Dieses Kapitel hat 468 Wörter. Diese zu lesen dauert so lange, wie eine Tube Zahnpasta in einer langen Linie auf dem Badezimmerboden auszudrücken.

Anton war sechs. Er besaß 67 Spielzeugautos, 19 Kuscheltiere, sieben komplette und zwei halbe Paare blaue Socken, eine Mama und jede Menge Zeit. Allerdings hatte er keine Ahnung, warum er sie hatte. Also die Zeit, nicht die Mama, die Socken, die Kuscheltiere oder die Autos. Antons Zeit war einfach da. Er hatte sie nicht auf der Straße gefunden, so wie neulich den kleinen, silbernen Schraubenschlüssel, den er seitdem in seiner Schatzkiste aufbewahrte. Er hatte die Zeit nicht gespart, so wie er es mit einem kleinen Teil seines Taschengeldes machte. Sie war ihm nicht zugelaufen wie ein kleiner Hund, und Anton hatte erst recht niemandem Zeit weggenommen. Zumindest nicht absichtlich. Anton wusste ja, was sich gehörte. Und das gehörte auf keinen Fall dazu.

Anton wusste sehr viel. Für einen Sechsjährigen. Antons Mutter wusste sehr wenig. Für eine Dreißigjährige, fand er. Denn warum stellte sie ihm sonst ständig irgendwelche Fragen?

Morgens vor der Schule zum Beispiel fragte Mama oft: »Anton, warum bist du noch nicht angezogen?« Abends fragte sie dann: »Anton, warum bist du noch nicht ausgezogen?«

Nach dem Spielen und vor dem Essen (und auch sonst ein paarmal am Tag) fragte Mama: »Anton, hast du dir die Hände gewaschen?« Und Anton antwortete dann entweder »Nein, vergessen!« oder »Ja, aber nur eine!«.

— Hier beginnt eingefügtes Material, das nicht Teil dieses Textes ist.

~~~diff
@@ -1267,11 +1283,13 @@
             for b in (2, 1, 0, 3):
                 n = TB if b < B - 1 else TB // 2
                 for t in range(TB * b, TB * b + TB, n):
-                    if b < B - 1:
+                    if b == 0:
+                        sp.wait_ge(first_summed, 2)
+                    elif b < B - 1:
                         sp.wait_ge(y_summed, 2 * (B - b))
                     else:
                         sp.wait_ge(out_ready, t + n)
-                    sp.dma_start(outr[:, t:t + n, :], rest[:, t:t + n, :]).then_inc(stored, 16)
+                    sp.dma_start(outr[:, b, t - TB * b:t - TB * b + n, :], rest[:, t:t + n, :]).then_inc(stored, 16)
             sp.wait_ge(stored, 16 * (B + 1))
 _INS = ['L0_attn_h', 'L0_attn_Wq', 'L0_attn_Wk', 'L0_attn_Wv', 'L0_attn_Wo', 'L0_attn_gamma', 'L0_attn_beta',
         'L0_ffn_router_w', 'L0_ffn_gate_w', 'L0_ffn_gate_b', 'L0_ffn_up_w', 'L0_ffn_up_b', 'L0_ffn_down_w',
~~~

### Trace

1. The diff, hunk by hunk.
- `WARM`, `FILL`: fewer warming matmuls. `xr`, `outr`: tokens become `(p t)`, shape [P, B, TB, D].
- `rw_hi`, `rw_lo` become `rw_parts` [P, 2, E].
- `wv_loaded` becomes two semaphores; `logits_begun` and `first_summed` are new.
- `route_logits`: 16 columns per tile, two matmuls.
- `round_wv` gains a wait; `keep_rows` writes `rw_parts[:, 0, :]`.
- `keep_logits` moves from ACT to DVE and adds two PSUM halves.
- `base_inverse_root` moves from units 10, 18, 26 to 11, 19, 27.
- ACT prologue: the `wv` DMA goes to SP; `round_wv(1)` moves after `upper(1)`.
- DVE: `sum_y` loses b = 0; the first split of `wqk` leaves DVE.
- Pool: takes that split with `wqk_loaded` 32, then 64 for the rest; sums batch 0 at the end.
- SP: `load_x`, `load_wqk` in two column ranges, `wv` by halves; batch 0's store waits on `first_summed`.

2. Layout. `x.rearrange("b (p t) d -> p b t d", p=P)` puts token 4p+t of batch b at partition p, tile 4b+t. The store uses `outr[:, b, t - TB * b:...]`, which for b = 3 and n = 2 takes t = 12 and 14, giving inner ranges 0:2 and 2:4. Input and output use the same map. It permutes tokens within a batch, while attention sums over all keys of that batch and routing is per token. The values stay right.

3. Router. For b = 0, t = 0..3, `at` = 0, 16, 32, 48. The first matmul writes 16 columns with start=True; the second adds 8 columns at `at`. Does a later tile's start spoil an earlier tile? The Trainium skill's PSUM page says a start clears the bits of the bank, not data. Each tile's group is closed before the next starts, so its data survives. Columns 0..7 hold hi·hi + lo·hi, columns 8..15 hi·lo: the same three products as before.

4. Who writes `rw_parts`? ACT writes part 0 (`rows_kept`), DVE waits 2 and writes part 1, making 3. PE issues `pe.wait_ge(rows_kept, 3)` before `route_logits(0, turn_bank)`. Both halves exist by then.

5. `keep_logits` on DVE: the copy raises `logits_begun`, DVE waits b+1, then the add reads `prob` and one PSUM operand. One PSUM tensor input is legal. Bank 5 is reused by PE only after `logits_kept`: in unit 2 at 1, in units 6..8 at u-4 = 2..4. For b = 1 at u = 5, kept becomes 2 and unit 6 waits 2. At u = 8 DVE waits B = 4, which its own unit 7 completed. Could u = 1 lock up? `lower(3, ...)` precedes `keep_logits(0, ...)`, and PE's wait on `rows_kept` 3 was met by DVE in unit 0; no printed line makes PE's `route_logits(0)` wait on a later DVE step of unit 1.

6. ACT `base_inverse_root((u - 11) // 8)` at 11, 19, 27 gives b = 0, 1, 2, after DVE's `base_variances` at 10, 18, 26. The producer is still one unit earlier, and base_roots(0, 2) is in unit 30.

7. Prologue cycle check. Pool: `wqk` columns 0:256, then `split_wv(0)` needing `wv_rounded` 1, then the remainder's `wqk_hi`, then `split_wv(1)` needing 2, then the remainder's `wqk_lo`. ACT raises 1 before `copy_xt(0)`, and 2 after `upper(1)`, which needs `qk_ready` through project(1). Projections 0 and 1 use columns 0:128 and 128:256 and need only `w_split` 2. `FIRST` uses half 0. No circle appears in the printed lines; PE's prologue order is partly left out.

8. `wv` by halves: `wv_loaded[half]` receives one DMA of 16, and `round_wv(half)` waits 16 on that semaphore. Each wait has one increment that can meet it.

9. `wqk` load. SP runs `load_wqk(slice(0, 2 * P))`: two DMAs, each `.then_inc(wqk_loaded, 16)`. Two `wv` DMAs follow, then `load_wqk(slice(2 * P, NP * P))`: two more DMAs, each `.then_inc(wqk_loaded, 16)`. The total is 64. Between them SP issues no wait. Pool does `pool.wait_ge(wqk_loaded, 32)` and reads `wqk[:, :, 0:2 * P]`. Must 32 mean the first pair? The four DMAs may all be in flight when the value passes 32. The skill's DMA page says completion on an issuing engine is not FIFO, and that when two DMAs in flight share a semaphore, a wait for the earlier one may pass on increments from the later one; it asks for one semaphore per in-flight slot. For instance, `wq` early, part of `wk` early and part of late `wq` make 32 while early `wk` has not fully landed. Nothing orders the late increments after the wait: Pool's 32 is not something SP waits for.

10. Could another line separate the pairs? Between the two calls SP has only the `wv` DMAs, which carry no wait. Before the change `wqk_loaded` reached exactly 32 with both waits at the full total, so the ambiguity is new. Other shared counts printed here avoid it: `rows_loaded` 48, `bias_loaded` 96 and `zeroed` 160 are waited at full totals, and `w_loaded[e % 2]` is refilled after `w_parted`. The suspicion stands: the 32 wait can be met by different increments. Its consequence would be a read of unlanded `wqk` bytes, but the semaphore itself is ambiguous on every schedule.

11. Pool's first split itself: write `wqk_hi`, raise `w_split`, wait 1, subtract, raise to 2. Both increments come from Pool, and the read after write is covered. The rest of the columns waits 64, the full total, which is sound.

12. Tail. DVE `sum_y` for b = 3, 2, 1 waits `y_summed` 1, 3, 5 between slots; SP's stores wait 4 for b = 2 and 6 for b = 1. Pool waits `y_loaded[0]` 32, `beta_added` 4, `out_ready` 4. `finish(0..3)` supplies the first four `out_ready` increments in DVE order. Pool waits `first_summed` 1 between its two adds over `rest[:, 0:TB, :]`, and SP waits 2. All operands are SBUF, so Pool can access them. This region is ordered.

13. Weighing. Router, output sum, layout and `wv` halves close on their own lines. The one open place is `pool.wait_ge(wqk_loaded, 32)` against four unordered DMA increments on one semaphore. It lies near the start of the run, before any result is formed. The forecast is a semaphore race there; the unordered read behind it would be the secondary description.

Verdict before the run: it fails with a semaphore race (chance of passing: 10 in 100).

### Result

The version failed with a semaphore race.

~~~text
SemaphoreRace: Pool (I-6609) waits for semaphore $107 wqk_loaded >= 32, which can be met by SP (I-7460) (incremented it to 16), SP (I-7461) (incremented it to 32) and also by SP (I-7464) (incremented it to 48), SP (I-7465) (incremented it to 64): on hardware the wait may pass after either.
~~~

Auf längeren Autofahrten fragte Mama mindestens zehnmal: »Anton, musst du mal?« Anton antwortete dann neunmal: »Nei-hein!« Bei der zehnten Wiederholung nickte er aber meistens, statt zu antworten, weil er die Luft anhielt – so dringend musste er dann.

Mama kannte das schon. Sie hielt dann immer schnell an. Anton sprang aus dem Auto und verschwand hinter einem Baum, Busch oder Müllcontainer. Wenn er zurückkam, hätte er wieder antworten können. Wenn Mama etwas gefragt hätte. Tat sie aber nicht. Sie schwieg dann. Oder zog die linke Augenbraue hoch. Manchmal machte sie auch beides gleichzeitig.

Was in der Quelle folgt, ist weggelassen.